Folha de S. Paulo


Tudo ou nada para Cielo

Quando um treinador escala um time de futebol para um grande campeonato, ele pode se dar ao luxo, no meio daqueles mais de 20 jogadores, de convocar um grande craque que está baleado fisicamente ou que não vem atuando muito bem. Muitas vezes, até vale a pena gastar uma vaga e ter no grupo um grande líder ou um atleta capaz de lampejos de genialidade, mesmo que vá ser usado apenas por alguns minutos, num jogo aqui outro ali.

Na natação, não funciona assim. Vai aos Jogos Olímpicos quem está mais veloz naquela fase do ano. O relógio é quem manda, não existe prêmio por serviços prestados.

Cesar Cielo seria escalado no time de qualquer um que gosta e entende de natação. Mas corre o risco de não nadar no Rio de Janeiro, em agosto. São os números. Neste momento, há nadadores mais rápidos.

Mas ele pode voltar a ser veloz? Essa é a pergunta que todos esperam ver respondida na última seletiva brasileira, que começa hoje na piscina que receberá as provas da Olimpíada.

E no momento, qualquer análise ou aposta positiva é feita com base no que o mais vitorioso nadador brasileiro já fez, não naquilo que vem mostrando nos últimos meses.

O ano passado foi praticamente perdido. Sua melhor marca foi 21s84, cravada em abril. Naquela competição, ele saiu da água insatisfeito, falando em rever sua preparação.

Depois, abandonou o Mundial de Kazan reclamando de problemas no ombro após terminar em sexto lugar nos 50 m borboleta. No fim da temporada, nova desistência, desta vez depois de não ter chegado nem à final dos 100 m livre no Open, a primeira seletiva olímpica.

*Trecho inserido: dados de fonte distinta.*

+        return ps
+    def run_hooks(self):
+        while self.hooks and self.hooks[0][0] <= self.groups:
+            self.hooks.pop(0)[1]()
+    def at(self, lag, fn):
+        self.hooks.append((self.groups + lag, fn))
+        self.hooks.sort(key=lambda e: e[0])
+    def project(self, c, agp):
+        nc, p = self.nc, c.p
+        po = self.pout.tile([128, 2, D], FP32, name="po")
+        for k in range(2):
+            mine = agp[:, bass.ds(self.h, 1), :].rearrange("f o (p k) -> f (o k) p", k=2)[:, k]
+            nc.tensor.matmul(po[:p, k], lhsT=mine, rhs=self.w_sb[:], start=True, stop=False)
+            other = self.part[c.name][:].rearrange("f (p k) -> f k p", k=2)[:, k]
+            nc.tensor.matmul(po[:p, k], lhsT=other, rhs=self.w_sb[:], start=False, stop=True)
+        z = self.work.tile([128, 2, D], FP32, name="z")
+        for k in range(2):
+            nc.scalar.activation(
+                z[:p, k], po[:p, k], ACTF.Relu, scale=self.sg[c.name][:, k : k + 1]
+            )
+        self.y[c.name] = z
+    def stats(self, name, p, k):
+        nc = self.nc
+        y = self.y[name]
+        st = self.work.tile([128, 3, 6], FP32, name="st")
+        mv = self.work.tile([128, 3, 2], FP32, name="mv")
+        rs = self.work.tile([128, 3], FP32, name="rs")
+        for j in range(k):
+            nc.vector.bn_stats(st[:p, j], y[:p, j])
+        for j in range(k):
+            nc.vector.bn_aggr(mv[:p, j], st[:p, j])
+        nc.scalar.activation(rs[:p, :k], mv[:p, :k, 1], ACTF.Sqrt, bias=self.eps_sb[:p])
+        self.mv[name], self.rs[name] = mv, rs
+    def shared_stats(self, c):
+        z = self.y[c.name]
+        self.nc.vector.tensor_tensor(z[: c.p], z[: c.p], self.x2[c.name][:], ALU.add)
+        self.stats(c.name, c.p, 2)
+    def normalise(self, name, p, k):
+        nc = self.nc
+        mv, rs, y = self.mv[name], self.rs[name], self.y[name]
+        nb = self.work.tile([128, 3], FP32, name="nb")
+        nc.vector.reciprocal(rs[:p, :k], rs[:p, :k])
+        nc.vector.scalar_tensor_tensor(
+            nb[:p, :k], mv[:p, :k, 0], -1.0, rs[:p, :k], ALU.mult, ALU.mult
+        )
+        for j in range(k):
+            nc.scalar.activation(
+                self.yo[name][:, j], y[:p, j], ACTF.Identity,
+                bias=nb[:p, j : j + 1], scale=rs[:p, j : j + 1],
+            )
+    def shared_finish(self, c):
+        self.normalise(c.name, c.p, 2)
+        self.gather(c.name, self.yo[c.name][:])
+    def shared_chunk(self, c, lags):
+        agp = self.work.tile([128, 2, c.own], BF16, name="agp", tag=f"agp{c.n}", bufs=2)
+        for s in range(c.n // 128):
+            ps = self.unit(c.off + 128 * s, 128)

Havia algo errado, era impossível negar. Ele buscou respostas em uma mudança radical: abandonou a equipe exclusiva que havia montado para si no Brasil e foi treinar com Scott Goodrich, o norte-americano que lhe ajudou a chegar ao tricampeonato mundial em Barcelona-2013. Nos EUA, conseguiu se isolar, deixou de estar totalmente no controle de sua preparação e voltou a ter rivais na raia ao lado durante os treinos. Uma fórmula que já deu certo.

Se dará de novo, veremos na semana que vem. Hoje, há dois atletas com as mãos nas vagas dos 50 m livre: Fratus (21s50) e Ítalo Duarte (22s08). Cielo precisa nadar mais rápido do que isso. Neste ano, tem 22s28 como melhor marca. Ele terá uma única chance para garantir seu lugar na equipe e nadará sob uma enorme pressão.

Cielo é excelente tecnicamente. Se estiver sem dores, bem treinado, ainda é capaz de atingir grandes resultados. Mas precisa acreditar também. E esse talvez seja seu maior desafio: recuperar a confiança e estar com a cabeça no lugar. Nos últimos quatro anos, o nadador trocou de técnicos e programas de treinamento cinco vezes em busca de resultados. No último ano, não conseguiu atingi-los e pode ter se questionado seria capaz de repetir feitos marcantes de novo após uma temporada trágica.

Ricardo de Moura, dirigente da confederação brasileira, voltou dos EUA recentemente e disse que o principal adversário de Cielo é ele mesmo. Esse duelo interno, particular, o nadador terá de vencer antes de pular na água. Seus rivais estão prontos para nadar rápido. E só dois cairão naquela piscina de novo, em agosto.